NOUVELLES
23/10/2012 10:00 EDT | Actualisé 23/12/2012 05:12 EST

USS Cole: l'accusé refuse de se rendre à l'audience à Guantanamo

Le principal suspect de l'attentat contre le navire USS Cole a refusé de se rendre au tribunal militaire de Guantanamo mardi matin où il devait comparaître à une audience préliminaire "pour protester contre les chaînes" qu'il devait selon lui porter.

Le Saoudien Abd-al-Rahim Nachiri "a refusé de venir aujourd'hui pour protester contre l'utilisation des chaînes", a déclaré au tribunal une femme officier de la prison de Guantanamo où il est incarcéré.

Après avoir consulté le prisonnier vers 06H30 (10H30 GMT) mardi, cette militaire, qui a gardé l'anonymat, a indiqué que l'accusé avait inscrit cette phrase en arabe sur un document déclinant "son droit à être présent", selon la retransmission en léger différé des débats sur la base militaire de Fort Meade (Maryland, est).

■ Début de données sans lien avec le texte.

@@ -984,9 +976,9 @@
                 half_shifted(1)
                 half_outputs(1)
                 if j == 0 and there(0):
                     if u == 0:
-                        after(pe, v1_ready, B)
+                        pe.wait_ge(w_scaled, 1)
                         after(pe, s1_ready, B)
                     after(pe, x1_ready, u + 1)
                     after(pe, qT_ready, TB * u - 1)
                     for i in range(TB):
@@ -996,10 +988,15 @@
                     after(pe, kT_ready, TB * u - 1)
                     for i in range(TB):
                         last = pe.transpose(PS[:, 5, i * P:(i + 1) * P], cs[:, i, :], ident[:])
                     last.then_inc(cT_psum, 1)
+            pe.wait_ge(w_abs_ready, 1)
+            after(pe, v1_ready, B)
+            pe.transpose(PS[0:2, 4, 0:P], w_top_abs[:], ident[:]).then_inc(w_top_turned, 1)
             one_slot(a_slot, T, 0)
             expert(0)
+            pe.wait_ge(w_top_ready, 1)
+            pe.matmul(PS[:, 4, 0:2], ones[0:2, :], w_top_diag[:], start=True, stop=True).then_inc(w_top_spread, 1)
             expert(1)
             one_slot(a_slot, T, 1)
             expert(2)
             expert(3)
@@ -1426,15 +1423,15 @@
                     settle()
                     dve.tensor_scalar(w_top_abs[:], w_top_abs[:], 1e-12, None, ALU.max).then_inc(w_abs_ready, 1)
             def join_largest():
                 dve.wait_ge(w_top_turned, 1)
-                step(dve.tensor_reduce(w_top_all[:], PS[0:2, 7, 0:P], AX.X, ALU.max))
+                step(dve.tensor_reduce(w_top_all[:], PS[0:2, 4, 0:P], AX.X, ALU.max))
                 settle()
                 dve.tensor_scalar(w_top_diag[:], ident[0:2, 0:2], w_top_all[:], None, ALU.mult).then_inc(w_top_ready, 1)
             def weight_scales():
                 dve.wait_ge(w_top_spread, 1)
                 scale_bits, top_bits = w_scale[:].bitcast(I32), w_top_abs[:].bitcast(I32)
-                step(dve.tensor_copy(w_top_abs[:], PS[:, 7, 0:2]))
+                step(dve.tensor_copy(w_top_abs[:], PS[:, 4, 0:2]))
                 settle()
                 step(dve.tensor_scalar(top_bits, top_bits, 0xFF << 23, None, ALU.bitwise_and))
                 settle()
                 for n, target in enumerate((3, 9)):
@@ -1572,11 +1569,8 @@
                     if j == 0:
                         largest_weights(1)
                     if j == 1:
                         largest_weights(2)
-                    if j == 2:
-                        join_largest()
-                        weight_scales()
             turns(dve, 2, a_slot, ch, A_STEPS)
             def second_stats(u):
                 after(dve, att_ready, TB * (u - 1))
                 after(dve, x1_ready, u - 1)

Interrogée par le procureur Tony Mattivi, la militaire a précisé qu'à Guantanamo, on "n'utilise pas de chaînes ventrales pour le transport au tribunal".

Le défenseur Stephen Reese a souligné que M. Nachiri "allait être enchaîné pour être conduit au tribunal; il voulait venir mais il a refusé" pour cette raison.

Après que le juge militaire James Pohl eut noté que l'accusé avait "volontairement et en connaissance de cause renoncé à son droit à être présent", le procureur en chef Mark Martins a noté que dans le code des tribunaux militaires il n'y avait "nulle part mention de son droit à être absent".

La semaine dernière devant ce même tribunal, les cinq accusés des attentats du 11-Septembre ont été autorisés par le juge à se soustraire à l'audience, ce qu'ils ont fait à plusieurs reprises.

Considéré comme un proche d'Oussama ben Laden, M. Nachiri, 47 ans, est poursuivi pour l'attentat contre le navire américain USS Cole en 2000 au Yémen, qui avait fait 17 morts, et contre le pétrolier français MV Limburg qui avait fait un mort en 2002 à Aden.

Comme les accusés du 11 septembre 2001, M. Nachiri aurait subi des mauvais traitements assimilés à de la torture dans une prison secrète de la CIA en Pologne, ce qu'avait admis le directeur de la CIA d'alors, Michael Hayden.